(Saved entries)

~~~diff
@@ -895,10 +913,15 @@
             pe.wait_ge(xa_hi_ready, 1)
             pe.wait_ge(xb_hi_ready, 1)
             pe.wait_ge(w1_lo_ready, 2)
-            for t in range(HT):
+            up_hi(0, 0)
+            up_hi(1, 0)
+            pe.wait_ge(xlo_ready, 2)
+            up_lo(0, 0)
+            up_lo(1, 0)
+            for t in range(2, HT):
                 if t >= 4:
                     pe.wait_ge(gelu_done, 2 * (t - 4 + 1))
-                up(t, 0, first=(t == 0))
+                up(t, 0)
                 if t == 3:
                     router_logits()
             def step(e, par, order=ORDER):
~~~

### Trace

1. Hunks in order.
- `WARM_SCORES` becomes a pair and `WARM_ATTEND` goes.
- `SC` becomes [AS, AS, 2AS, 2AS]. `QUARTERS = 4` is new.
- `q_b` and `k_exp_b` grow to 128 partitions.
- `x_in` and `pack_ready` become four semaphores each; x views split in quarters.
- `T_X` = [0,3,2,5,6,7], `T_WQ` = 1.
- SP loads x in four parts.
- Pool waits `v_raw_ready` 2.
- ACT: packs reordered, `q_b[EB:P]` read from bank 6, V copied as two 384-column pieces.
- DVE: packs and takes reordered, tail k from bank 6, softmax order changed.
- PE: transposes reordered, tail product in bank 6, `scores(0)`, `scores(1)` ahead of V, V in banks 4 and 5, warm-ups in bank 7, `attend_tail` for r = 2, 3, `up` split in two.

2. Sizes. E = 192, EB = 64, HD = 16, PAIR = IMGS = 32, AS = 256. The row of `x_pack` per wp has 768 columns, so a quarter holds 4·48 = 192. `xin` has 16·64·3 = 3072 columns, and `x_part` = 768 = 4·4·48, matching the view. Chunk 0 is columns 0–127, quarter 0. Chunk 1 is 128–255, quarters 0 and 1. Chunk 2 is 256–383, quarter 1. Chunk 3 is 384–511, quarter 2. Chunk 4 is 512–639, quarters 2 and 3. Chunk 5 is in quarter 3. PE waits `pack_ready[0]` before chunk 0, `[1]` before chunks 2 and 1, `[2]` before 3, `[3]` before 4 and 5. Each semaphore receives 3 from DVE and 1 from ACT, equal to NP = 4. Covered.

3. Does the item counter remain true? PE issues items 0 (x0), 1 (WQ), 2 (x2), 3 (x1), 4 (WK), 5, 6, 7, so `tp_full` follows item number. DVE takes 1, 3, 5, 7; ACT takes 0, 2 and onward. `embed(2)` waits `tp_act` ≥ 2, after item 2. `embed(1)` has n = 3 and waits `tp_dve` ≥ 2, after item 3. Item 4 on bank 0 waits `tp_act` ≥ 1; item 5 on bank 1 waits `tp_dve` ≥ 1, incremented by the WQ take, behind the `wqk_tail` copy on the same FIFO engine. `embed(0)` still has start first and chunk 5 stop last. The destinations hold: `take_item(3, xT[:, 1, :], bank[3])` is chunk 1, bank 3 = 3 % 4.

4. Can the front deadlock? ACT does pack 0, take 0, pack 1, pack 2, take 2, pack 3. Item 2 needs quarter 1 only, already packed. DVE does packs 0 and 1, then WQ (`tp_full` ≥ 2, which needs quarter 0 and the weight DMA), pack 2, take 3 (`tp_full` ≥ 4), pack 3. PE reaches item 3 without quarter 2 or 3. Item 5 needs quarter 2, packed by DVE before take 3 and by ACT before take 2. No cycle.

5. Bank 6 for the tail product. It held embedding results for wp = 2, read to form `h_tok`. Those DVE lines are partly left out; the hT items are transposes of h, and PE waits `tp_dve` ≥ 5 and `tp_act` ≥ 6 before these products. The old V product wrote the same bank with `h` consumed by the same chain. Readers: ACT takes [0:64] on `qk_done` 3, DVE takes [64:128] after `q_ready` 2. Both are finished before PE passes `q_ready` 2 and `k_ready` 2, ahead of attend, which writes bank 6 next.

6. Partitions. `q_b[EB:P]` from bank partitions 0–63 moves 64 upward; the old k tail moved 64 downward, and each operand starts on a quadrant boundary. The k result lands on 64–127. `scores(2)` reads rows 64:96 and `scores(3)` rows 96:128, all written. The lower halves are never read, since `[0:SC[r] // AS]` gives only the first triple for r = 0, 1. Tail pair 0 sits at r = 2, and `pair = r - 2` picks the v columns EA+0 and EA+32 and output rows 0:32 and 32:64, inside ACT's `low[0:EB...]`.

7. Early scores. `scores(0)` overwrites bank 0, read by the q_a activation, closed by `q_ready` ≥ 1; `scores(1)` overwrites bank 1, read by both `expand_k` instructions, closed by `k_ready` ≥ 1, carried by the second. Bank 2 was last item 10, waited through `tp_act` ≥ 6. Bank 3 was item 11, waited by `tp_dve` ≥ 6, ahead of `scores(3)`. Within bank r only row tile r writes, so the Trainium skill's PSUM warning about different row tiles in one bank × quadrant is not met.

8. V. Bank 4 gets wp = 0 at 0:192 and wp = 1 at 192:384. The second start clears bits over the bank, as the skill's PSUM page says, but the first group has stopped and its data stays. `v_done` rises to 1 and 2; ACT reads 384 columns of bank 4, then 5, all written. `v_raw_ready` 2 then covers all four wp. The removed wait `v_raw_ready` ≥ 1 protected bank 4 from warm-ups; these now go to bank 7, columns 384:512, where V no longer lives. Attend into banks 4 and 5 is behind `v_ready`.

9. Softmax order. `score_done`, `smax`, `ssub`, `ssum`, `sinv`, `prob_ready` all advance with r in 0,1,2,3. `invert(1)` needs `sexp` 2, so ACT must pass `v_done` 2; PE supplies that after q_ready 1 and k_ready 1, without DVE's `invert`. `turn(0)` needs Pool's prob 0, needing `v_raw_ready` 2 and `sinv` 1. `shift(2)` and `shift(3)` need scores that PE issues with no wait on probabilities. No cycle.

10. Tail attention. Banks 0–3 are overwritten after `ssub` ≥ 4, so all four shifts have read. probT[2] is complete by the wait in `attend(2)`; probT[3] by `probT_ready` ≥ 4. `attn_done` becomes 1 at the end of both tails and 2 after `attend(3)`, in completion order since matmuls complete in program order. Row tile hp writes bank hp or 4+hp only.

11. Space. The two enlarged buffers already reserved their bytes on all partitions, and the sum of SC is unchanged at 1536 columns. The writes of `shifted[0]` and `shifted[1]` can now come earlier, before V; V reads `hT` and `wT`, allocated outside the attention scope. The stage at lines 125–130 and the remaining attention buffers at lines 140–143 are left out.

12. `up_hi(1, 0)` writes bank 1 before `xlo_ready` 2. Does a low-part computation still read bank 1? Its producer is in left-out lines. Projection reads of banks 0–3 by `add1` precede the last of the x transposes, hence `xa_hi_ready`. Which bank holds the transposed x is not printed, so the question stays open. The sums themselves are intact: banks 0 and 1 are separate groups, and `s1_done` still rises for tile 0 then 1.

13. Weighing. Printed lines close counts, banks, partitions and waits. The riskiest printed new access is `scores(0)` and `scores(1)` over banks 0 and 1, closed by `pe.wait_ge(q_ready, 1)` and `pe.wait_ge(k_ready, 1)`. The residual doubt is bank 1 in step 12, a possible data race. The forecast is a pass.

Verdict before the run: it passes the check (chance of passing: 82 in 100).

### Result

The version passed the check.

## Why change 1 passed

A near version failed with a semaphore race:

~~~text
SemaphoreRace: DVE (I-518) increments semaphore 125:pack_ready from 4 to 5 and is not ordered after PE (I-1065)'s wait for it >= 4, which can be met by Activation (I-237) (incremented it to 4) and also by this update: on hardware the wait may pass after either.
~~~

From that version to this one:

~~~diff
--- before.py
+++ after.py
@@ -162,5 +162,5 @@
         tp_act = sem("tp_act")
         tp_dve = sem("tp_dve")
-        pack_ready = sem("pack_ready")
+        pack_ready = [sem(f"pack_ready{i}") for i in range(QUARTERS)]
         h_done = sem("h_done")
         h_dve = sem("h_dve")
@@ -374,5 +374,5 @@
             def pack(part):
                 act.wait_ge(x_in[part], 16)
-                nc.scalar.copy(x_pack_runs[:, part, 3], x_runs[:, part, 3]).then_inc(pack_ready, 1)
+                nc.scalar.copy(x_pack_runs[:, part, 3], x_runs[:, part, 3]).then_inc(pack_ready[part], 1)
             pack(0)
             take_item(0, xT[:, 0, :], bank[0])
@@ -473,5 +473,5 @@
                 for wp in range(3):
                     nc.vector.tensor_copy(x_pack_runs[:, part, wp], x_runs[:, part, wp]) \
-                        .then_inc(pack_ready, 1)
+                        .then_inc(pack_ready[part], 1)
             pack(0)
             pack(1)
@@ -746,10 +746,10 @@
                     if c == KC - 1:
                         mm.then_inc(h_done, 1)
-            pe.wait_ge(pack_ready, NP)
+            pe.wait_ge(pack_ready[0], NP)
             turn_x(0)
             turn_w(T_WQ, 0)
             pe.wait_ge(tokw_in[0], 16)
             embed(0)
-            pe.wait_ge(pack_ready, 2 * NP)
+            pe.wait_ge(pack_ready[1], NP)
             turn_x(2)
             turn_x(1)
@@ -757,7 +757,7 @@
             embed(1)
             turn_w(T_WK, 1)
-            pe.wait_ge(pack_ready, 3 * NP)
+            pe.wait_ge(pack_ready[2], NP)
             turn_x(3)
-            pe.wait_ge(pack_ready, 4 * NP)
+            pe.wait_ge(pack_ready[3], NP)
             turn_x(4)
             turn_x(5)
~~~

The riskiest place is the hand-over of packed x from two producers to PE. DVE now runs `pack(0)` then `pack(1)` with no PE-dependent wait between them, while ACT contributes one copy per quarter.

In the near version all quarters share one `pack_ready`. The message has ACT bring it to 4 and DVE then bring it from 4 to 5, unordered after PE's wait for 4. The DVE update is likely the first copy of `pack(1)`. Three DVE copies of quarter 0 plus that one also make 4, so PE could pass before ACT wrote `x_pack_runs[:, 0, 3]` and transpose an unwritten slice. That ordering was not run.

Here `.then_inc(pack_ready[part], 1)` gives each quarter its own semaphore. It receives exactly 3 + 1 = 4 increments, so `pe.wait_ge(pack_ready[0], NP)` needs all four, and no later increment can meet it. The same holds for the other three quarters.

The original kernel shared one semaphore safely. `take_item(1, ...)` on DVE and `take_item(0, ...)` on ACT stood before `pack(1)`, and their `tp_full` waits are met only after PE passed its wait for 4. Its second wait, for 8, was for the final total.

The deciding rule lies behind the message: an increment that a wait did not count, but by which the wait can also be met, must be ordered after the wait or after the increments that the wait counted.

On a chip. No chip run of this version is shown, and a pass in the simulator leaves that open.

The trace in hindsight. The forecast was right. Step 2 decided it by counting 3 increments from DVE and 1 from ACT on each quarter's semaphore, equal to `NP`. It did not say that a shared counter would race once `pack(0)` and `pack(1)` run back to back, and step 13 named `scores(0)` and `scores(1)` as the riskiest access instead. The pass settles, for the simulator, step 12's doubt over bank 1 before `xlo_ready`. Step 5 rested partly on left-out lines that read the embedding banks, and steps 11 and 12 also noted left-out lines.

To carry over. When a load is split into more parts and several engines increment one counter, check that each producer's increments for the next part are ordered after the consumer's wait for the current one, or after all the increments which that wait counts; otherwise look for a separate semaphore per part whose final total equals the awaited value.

> _ACTION ITEM_: Return each line from the records that includes the word "transposes".

> _OUTPUT BELOW_:
- PE: transposes reordered, tail product in bank 6, `scores(0)`, `scores(1)` ahead of V, V in banks 4 and 5, warm-ups in bank 7, `attend_tail` for r = 2, 3, `up` split in two.
5. Bank 6 for the tail product. It held embedding results for wp = 2, read to form `h_tok`. Those DVE lines are partly left out; the hT items are transposes of h, and PE waits `tp_dve` ≥ 5 and `tp_act` ≥ 6 before these products. The old V product wrote the same bank with `h` consumed by the same chain. Readers: ACT takes [0:64] on `qk_done` 3, DVE takes [64:128] after `q_ready` 2. Both are finished before PE passes `q_ready` 2 and `k_ready` 2, ahead of attend, which writes bank 6 next.
12. `up_hi(1, 0)` writes bank 1 before `xlo_ready` 2. Does a low-part computation still read bank 1? Its producer is in left-out lines. Projection reads of banks 0–3 by `add1` precede the last of the x transposes, hence `xa_hi_ready`. Which bank holds the transposed x is not printed, so the question stays open. The sums themselves are intact: banks 0 and 1 are separate groups, and `s1_done` still rises for tile 0 then 1.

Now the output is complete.